●飼料用米予算は、削減・廃止か
(東京農業大学元教授 信岡誠治)
【まもなく発売】季刊『社会運動』2025年4月発行【 458号】特集:食の自治の可能性を拓く 瀬戸際にある飼料とNON-GMO
1. 飼料用米とは何か
国が戦略作物として助成
飼料用米は、全国に拡がる水田を活かしながら飼料用のコメを増産し国産飼料の原料として利用するものである。この飼料用米は行政用語で、政府により水田活用の直接支払交付金の対象として戦略作物助成が行われているものが該当する。戦略作物助成による飼料用米への交付金は収量に応じて10アール当たり5・5万円~10・5万円(認められた多収性品種の場合)、ただし飼料用米が食用米の一般品種の場合、2025年産は標準単価7万円/10アール(5・5~8・5万円/10アール)、2026年産は標準単価6・5万円/10アール(5・5~7・5万円/10アール)とすることが決まっている。
現在、飼料米として主に利用されているのは飼料用米であるが、この他に従来から食用米生産に伴って発生するクズ米や、政府から払い下げられる国産の備蓄米(玄米)や輸入のMA(ミニマムアクセス)米(日本が海外から最低限輸入しなければならない米)も飼料米として利用されている。
備蓄米やMA米は本来人間の食用米であるが、備蓄や保管の期限がきたものは、不定期的に在庫処分として払い下げられ配合飼料に混ぜられて家畜に給与されているわけである。
飼料用米が政策的に認知され生産が本格化してきたのは、2008年からである。皮切りは飼料用米導入定着化緊急対策事業として、全国49箇所で「飼料用米利活用モデル実証」がスタートしたことである。
端緒を開いたのは生活クラブを軸としたプロジェクト
飼料用米は全国に拡がる水田を活かしながら飼料用の米を国産飼料の原料として利用するもので、この端緒を切り開いたのは、生活クラブを軸とする山形県での「飼料用米プロジェクト」である(写真1)。
生活クラブの提携生産者である平田牧場(養豚)、JA庄内みどり遊佐支店と、遊佐町、山形大学、生活クラブ連合会などが連携して2004年から取り組んできた同プロジェクトは「自給率向上のモデルをつくる」をスローガンに飼料用米の作付拡大に取り組み2007年には230戸の稲作農家が参加、面積は130ヘクタールに拡大し生産量も690トンに達し、平田牧場の肥育後期の肉豚の給与飼料の10パーセントを飼料用米にして「こめ育ち豚」のブランドで生協の組合員に届けられた。

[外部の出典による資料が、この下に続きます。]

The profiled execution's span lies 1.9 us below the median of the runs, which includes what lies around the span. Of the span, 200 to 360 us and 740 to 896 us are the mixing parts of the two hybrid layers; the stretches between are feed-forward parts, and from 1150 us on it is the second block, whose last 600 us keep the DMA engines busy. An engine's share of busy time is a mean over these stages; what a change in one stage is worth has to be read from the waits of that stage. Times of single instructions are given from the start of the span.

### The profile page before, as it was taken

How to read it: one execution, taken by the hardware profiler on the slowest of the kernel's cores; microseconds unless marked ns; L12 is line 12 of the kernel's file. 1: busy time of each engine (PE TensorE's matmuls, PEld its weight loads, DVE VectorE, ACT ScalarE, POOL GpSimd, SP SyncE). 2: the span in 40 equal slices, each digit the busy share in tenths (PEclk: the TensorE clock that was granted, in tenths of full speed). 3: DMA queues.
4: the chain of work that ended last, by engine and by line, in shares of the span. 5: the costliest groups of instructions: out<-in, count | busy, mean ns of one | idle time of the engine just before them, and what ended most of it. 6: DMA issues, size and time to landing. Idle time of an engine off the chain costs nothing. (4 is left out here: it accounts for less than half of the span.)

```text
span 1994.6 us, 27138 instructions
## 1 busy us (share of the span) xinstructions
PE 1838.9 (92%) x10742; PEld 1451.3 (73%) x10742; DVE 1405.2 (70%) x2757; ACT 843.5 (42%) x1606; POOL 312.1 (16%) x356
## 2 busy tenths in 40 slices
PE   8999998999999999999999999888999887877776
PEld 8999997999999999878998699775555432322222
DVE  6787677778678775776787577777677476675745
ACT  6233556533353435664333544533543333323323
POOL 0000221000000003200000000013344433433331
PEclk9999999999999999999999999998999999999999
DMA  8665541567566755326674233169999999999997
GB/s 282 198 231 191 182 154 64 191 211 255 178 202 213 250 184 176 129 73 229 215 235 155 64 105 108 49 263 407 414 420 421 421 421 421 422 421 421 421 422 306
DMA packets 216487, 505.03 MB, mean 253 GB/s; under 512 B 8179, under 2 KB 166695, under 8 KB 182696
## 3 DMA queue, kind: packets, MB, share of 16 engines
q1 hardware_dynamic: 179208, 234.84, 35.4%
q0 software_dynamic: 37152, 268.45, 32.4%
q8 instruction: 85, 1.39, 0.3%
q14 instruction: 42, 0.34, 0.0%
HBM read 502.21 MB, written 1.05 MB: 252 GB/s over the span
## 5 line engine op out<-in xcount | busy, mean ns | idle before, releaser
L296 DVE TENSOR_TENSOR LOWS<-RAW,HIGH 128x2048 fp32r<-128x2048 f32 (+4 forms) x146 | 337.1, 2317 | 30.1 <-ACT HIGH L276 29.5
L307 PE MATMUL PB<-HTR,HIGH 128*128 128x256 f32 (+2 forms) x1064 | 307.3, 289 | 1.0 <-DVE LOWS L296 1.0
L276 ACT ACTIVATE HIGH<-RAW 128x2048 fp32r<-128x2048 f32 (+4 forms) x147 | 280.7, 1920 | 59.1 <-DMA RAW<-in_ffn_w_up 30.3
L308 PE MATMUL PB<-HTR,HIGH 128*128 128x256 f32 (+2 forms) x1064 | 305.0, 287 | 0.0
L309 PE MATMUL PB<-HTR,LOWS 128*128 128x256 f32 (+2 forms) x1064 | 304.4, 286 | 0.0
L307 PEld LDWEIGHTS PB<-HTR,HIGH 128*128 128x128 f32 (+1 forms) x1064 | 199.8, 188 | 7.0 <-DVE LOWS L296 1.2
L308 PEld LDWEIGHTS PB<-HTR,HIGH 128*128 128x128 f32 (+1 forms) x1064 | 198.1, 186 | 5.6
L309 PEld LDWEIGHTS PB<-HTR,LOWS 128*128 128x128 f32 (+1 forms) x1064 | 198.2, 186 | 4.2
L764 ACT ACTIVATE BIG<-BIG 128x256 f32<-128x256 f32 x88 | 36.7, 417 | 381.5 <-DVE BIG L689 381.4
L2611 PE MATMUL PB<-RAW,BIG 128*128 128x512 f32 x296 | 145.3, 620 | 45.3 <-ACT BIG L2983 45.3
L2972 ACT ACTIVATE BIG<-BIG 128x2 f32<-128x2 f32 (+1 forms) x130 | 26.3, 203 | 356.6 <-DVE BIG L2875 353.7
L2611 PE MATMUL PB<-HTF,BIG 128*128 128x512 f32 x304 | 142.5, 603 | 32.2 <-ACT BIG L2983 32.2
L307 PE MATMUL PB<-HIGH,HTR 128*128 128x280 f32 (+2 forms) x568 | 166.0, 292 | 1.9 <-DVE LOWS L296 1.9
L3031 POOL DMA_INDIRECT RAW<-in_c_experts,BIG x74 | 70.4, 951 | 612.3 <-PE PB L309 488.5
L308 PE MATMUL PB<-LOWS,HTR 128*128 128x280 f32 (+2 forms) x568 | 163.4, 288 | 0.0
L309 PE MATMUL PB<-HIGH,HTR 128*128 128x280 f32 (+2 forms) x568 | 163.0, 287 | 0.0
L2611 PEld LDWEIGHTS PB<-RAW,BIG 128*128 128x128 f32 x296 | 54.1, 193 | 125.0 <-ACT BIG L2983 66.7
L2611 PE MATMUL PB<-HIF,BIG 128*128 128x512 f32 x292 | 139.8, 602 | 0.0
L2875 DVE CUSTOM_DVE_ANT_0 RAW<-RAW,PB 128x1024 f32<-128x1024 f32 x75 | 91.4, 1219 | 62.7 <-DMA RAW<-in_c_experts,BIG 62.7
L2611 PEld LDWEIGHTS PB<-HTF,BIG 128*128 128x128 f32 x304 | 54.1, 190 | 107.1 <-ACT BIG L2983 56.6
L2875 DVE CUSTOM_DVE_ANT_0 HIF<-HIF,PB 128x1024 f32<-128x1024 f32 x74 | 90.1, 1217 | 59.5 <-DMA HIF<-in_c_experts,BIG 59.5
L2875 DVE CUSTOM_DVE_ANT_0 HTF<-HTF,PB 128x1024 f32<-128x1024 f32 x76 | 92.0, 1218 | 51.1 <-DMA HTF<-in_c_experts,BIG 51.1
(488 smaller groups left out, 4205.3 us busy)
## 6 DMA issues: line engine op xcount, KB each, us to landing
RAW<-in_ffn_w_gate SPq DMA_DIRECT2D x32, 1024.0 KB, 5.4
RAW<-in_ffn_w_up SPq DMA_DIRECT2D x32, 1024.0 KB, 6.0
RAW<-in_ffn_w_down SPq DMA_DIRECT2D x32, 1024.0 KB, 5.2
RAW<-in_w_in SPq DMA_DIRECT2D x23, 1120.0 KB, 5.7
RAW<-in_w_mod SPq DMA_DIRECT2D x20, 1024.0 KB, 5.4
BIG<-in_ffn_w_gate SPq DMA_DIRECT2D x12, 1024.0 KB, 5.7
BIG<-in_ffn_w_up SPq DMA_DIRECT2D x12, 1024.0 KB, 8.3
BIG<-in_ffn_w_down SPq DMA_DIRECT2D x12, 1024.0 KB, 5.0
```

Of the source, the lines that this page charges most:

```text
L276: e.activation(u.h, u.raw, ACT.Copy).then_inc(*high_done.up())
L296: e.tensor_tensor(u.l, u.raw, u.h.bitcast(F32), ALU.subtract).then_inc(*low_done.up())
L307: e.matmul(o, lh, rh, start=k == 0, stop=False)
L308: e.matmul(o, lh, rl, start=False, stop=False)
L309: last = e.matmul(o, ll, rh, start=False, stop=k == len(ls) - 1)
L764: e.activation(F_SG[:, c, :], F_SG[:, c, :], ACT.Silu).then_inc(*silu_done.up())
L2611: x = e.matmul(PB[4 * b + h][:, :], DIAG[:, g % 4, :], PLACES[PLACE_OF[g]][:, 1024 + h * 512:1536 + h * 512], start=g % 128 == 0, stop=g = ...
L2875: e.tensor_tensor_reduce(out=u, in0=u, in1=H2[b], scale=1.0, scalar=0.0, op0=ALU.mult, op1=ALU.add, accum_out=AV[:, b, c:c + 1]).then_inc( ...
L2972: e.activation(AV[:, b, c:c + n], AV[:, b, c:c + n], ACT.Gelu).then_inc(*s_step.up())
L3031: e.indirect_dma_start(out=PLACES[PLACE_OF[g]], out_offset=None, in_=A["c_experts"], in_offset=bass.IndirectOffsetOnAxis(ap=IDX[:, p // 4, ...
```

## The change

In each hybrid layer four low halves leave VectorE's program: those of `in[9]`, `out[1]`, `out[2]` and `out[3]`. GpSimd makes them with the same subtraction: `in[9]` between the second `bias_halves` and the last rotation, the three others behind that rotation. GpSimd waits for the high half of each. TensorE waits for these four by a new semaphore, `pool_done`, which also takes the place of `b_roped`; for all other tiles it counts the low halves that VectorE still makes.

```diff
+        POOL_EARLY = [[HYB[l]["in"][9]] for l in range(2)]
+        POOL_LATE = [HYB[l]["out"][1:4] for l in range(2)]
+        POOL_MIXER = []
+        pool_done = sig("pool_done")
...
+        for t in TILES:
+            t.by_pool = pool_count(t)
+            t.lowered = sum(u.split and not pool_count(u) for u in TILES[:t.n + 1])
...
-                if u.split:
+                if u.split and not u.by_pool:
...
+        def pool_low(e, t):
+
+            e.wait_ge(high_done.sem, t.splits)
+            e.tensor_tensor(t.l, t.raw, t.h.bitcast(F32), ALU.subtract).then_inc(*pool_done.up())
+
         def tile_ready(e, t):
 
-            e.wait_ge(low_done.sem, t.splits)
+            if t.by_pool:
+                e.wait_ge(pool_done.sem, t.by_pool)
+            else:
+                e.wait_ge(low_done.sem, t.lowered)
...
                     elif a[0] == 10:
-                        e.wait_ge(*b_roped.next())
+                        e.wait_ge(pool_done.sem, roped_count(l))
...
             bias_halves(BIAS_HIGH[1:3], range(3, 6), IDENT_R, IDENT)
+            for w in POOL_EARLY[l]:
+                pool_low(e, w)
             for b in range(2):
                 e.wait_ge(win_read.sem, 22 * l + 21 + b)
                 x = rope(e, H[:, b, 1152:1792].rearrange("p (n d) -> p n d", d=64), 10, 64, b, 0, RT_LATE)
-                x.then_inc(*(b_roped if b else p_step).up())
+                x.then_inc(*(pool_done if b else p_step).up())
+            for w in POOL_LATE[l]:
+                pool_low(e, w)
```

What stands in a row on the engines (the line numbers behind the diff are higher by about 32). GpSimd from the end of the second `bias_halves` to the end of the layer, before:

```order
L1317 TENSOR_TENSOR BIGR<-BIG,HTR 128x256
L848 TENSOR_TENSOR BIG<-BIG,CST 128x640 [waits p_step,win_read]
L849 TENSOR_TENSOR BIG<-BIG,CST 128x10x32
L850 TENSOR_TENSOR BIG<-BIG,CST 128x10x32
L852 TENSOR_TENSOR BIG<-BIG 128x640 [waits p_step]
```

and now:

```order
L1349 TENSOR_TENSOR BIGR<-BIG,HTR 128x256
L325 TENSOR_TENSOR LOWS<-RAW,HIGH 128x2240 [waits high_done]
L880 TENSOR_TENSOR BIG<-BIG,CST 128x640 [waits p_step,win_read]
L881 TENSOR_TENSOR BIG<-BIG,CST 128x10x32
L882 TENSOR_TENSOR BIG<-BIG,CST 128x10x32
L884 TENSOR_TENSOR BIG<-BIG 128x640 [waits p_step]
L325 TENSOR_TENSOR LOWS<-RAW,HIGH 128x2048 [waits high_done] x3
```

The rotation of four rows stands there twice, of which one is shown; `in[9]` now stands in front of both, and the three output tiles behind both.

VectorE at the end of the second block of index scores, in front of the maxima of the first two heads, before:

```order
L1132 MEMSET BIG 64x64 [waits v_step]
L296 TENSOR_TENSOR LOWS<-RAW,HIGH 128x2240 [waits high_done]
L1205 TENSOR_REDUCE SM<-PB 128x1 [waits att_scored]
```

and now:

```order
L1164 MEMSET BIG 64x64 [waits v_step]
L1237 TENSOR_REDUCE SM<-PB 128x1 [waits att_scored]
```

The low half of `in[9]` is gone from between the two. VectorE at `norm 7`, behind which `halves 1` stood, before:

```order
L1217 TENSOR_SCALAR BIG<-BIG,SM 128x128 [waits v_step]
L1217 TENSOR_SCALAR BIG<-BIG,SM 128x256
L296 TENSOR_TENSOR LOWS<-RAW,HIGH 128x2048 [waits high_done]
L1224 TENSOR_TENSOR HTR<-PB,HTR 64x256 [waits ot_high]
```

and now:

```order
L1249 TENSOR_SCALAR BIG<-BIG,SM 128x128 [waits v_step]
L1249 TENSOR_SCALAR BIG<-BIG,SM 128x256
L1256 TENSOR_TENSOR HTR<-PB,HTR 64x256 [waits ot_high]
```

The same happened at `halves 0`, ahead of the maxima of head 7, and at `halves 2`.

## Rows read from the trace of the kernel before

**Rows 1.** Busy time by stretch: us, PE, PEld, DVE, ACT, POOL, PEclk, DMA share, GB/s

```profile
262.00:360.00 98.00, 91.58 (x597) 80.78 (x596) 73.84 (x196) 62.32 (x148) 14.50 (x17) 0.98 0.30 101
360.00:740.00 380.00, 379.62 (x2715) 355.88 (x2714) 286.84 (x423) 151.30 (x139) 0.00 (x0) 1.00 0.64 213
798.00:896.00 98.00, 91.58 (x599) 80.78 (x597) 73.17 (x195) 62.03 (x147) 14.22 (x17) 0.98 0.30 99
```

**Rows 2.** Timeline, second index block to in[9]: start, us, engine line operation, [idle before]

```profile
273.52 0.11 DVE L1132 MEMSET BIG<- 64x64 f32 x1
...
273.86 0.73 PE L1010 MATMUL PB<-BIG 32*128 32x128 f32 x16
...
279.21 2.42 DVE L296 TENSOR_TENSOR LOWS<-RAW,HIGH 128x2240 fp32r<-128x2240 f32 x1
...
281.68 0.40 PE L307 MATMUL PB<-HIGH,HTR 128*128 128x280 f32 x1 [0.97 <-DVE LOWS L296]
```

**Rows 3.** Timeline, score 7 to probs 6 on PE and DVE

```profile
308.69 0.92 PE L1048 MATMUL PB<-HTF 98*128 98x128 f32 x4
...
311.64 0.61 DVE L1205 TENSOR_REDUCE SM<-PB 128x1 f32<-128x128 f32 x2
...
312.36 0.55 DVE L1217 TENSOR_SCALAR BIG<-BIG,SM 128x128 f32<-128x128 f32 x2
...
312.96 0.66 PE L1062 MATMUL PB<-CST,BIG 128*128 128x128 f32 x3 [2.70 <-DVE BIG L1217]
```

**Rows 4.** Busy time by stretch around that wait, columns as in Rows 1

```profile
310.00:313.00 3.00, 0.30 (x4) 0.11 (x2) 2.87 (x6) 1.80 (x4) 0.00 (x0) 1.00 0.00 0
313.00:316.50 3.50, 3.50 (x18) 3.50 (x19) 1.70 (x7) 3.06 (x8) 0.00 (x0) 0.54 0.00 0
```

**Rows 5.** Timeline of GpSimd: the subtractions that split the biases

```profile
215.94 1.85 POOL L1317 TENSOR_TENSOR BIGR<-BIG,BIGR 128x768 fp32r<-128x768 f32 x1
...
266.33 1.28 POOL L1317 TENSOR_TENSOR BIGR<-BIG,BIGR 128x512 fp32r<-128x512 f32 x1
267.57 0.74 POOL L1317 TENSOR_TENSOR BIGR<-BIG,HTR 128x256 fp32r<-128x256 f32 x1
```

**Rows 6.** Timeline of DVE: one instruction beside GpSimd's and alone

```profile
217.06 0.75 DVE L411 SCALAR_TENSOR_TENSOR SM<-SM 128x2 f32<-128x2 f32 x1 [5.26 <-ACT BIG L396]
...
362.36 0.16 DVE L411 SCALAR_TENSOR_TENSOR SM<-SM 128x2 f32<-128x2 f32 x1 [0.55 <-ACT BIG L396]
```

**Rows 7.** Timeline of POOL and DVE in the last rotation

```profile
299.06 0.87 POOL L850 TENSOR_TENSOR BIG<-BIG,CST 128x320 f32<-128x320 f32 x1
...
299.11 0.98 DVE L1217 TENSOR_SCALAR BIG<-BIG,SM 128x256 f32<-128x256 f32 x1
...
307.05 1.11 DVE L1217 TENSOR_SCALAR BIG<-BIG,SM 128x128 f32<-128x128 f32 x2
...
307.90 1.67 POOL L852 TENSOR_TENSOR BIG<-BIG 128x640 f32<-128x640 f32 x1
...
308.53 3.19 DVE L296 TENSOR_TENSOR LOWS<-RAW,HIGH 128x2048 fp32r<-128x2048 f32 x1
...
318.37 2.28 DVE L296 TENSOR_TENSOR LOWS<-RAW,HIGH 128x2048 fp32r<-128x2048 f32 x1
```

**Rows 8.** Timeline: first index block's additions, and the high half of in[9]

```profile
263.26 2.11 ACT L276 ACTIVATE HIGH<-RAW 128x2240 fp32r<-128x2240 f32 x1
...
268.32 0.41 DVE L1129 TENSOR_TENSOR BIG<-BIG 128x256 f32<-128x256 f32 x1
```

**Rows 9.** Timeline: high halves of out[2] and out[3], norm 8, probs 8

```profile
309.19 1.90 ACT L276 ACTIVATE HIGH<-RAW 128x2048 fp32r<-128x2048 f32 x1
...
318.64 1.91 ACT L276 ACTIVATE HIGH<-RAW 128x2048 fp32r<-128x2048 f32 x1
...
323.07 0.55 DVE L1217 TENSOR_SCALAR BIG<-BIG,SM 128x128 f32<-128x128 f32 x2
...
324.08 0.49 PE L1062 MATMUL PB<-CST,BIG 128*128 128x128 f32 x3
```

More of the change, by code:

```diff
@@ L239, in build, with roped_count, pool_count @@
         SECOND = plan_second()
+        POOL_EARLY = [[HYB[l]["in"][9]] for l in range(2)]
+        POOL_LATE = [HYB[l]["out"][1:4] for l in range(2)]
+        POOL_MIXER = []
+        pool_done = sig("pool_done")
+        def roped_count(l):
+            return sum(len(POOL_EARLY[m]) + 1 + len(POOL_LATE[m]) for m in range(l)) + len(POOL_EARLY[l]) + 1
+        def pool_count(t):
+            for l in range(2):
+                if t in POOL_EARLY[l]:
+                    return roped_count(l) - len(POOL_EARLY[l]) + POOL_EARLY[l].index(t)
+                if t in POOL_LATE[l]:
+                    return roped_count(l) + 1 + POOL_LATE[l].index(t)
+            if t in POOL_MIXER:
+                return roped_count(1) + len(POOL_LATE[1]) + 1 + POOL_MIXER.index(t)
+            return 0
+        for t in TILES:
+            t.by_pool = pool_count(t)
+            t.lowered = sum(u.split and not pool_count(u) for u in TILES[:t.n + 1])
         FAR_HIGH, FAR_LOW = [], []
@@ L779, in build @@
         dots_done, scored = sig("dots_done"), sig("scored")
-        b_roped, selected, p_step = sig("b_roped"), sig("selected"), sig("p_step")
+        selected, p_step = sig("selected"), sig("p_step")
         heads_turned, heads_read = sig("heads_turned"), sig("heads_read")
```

この取り組みが国にも着目され、国による飼料用米の全国展開につながったわけである。
そして、2009年の民主党へ政権交代後は戸別所得補償制度のモデル対策として水田利活用自給力向上事業が打ち出され、新規需要米(米粉用・飼料用・バイオ燃料用、WCS用稲〈稲穂と茎葉をまるごと刈り取り、フイルムでラッピングし乳酸発酵させた牛の飼料〉)に対して10アール当たり8万円を直接支払いにより交付されることとなり、飼料用米の作付面積は急拡大してきた。
その後、自民党政権になってからは現在の戦略作物助成の体系に変更され、収量払いを基本とした交付金となっている。